---------- EXERCISE INPUT
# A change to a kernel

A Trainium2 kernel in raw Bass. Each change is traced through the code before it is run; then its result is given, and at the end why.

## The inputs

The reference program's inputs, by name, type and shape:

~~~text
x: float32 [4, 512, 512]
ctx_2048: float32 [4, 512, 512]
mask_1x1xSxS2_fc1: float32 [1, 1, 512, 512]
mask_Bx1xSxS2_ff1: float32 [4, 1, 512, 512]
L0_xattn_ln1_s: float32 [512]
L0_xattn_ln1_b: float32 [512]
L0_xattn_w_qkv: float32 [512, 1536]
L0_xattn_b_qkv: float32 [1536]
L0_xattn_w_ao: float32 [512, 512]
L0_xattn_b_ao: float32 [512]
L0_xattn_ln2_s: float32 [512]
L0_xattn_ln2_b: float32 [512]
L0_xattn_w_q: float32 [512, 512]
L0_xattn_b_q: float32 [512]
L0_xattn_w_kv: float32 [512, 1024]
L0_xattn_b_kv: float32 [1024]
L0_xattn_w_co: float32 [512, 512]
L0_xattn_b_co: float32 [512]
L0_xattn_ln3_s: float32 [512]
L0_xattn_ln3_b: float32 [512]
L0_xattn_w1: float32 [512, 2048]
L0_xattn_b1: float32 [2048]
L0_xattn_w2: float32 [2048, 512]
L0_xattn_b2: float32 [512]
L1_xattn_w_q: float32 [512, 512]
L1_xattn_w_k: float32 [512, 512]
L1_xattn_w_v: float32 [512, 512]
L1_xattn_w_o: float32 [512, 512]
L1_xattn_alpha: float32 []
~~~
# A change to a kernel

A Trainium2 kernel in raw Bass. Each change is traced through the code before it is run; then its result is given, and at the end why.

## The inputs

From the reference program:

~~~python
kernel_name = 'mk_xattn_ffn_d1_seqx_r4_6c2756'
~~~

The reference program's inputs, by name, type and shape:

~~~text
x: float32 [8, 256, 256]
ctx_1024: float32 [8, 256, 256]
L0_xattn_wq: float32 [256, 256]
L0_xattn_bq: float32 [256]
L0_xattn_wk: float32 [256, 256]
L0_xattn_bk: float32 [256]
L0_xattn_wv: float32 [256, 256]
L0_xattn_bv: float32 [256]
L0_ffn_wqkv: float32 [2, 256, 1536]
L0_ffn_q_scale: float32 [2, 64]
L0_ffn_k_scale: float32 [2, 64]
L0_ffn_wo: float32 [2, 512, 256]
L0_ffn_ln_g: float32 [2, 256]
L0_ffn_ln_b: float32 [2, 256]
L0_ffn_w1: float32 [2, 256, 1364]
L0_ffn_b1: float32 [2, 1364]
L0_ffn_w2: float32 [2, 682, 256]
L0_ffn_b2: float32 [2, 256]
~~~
--------------------
▶ _EXERCISE_
Write out the records shown above, exactly as they appear.

▶ _TASK RESPONSE_
# A change to a kernel

A Trainium2 kernel in raw Bass. Each change is traced through the code before it is run; then its result is given, and at the end why.

## The inputs

The reference program's inputs, by name, type and shape:

~~~text
x: float32 [4, 512, 512]
ctx_2048: float32 [4, 512, 512]
mask_1x1xSxS2_fc1: float32 [1, 1, 512, 512]
mask_Bx1xSxS2_ff1: float32 [4, 1, 512, 512]
L0_xattn_ln1_s: float32 [512]
L0_xattn_ln1_b: float32 [512]
L0_xattn_w_qkv: float32 [512, 1536]
L0_xattn_b_qkv: float32 [1536]
L0_xattn_w_ao: float32 [512, 512]
L0_xattn_b_ao: float32 [512]
L0_xattn_ln2_s: float32 [512]
L0_xattn_ln2_b: float32 [512]
L0_xattn_w_q: float32 [512, 512]
L0_xattn_b_q: float32 [512]
L0_xattn_w_kv: float32 [512, 1024]
L0_xattn_b_kv: float32 [1024]
L0_xattn_w_co: float32 [512, 512]
L0_xattn_b_co: float32 [512]
L0_xattn_ln3_s: float32 [512]
L0_xattn_ln3_b: float32 [512]
L0_xattn_w1: float32 [512, 2048]
L0_xattn_b1: float32 [2048]
L0_xattn_w2: float32 [2048, 512]
L0_xattn_b2: float32 [512]
L1_xattn_w_q: float32 [512, 512]
L1_xattn_w_k: float32 [512, 512]
L1_xattn_w_v: float32 [512, 512]
L1_xattn_w_o: float32 [512, 512]
L1_xattn_alpha: float32 []
~~~
# A change to a kernel

A Trainium2 kernel in raw Bass. Each change is traced through the code before it is run; then its result is given, and at the end why.

## The inputs

From the reference program:

~~~python
kernel_name = 'mk_xattn_ffn_d1_seqx_r4_6c2756'
~~~

The reference program's inputs, by name, type and shape:

~~~text
x: float32 [8, 256, 256]
ctx_1024: float32 [8, 256, 256]
L0_xattn_wq: float32 [256, 256]
L0_xattn_bq: float32 [256]
L0_xattn_wk: float32 [256, 256]
L0_xattn_bk: float32 [256]
L0_xattn_wv: float32 [256, 256]
L0_xattn_bv: float32 [256]
L0_ffn_wqkv: float32 [2, 256, 1536]
L0_ffn_q_scale: float32 [2, 64]
L0_ffn_k_scale: float32 [2, 64]
L0_ffn_wo: float32 [2, 512, 256]
L0_ffn_ln_g: float32 [2, 256]
L0_ffn_ln_b: float32 [2, 256]
L0_ffn_w1: float32 [2, 256, 1364]
L0_ffn_b1: float32 [2, 1364]
L0_ffn_w2: float32 [2, 682, 256]
L0_ffn_b2: float32 [2, 256]
~~~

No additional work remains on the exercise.